Zhai Jun, China's special envoy on the Middle East Issue, has visited regional countries regarding the situation since October. He also attended the Cairo Peace Summit on the Palestinian question in Egypt and the International Humanitarian Conference in Support of Gaza in Paris.

Indispensable role

"China is playing an indispensable positive role in promoting peace and negotiations, in clear contrast with US actions since the recent round of the Palestine-Israel conflict broke out," said Li from Shanghai International Studies University.

This choice underscores the profound trust placed in China in the Middle East. It indicates that China's proposals, including the Global Development Initiative, Global Security Initiative, and Global Civilization Initiative, have garnered extensive support within the region, Jiang said.

Liu said, "The Global Security Initiative proposed by China offers wisdom and solutions to help these countries address the root causes of conflicts and achieve long-term peace and stability."

Several Arab nations, including Djibouti and Sudan, have restored diplomatic relations with Iran.
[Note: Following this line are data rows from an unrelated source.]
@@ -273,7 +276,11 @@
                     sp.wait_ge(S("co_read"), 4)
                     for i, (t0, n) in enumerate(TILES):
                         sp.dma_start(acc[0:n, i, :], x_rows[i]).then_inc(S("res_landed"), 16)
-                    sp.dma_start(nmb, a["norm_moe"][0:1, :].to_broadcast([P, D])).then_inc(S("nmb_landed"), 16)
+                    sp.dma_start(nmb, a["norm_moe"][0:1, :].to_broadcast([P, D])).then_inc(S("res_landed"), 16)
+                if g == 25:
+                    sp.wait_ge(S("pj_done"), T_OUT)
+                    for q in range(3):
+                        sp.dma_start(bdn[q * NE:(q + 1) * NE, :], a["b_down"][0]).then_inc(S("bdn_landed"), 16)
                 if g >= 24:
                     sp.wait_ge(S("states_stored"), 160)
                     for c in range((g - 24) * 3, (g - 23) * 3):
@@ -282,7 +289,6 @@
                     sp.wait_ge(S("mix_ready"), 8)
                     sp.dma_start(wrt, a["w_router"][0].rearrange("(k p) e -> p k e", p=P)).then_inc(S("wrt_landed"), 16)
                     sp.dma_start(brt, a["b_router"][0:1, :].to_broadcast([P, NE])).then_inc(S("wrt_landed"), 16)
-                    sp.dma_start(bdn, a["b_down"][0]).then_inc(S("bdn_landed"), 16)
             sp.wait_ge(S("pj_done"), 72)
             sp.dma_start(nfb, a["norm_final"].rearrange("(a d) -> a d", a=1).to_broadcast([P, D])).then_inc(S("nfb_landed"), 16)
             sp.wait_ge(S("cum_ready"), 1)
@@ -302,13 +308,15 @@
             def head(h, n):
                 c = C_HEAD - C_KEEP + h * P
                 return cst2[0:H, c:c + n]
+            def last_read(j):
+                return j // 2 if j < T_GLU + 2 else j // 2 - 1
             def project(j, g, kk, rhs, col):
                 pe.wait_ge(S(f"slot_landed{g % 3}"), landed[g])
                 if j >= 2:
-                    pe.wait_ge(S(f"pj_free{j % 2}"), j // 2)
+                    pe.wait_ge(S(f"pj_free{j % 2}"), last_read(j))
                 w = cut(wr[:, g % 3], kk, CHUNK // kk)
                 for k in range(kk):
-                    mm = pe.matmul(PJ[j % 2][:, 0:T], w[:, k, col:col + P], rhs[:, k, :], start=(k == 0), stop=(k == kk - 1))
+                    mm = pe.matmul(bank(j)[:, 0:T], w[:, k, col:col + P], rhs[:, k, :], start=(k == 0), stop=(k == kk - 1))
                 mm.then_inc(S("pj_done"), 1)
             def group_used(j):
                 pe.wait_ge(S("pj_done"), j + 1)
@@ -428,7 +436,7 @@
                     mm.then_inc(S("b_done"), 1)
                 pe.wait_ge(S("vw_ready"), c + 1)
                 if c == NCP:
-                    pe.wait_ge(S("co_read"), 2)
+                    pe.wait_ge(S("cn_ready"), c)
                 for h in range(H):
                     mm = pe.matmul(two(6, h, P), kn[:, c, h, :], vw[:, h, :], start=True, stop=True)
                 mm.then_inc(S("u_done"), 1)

Djibouti and Iran announced the restoration of ties on Sept 21 on the sidelines of a UN General Assembly session, while Iran and Sudan came to a similar agreement on Oct 9, ending a seven-year rift.

There is also optimism regarding a reconciliation between Iran and Egypt. During the Arab Islamic Summit last month, Raisi emphasized the importance of unity among Islamic countries and expressed his willingness to develop relations with Egypt. He said his country sees no hindrance to improving ties with the friendly nation of Egypt.

In addition, Bahrain and the United Arab Emirates restored diplomatic relations with Qatar in April and June, respectively.

In another significant regional realignment, Syria made a stunning return to the Arab League in May.

During the meeting between the two presidents, the UAE leader said: "Syria has left its brothers for too long, and now it is time to return to them and to the Arab world."

On May 19, the 32nd Arab League Summit adopted a declaration that welcomed Syria's readmission to the Arab League and emphasized the urgent need to eliminate any external interference in Arab internal affairs.

The Saudi-Iran peace deal holds tremendous potential for both states, the larger Middle East and the greater Eurasian region. However, experts say challenges remain, and it is unlikely these issues would be easily resolved.

The rivalry between Saudi Arabia and Iran is deeply rooted. The struggle for leadership in the Gulf region and the Middle East is one of the core contradictions between the two sides, and it remains unresolved, Jiang said.

Li added that the fragility in their relationship can be seen in crises in Syria and Yemen, as well as in the normalizing of relations with Israel. It will take time to find out to what extent the detente can help resolve the Yemen crisis and the Syrian issue.

Yemen has been one of the countries most affected by differences between Riyadh and Teheran. The two nations supported opposing factions in the Yemeni civil war that broke out in 2014.

On Aug 11, the United Nations said Yemen continues to face a protracted political, humanitarian and developmental crisis after years of fighting between pro-government forces backed by a Saudi-led coalition, and Houthi militias backed by Iran.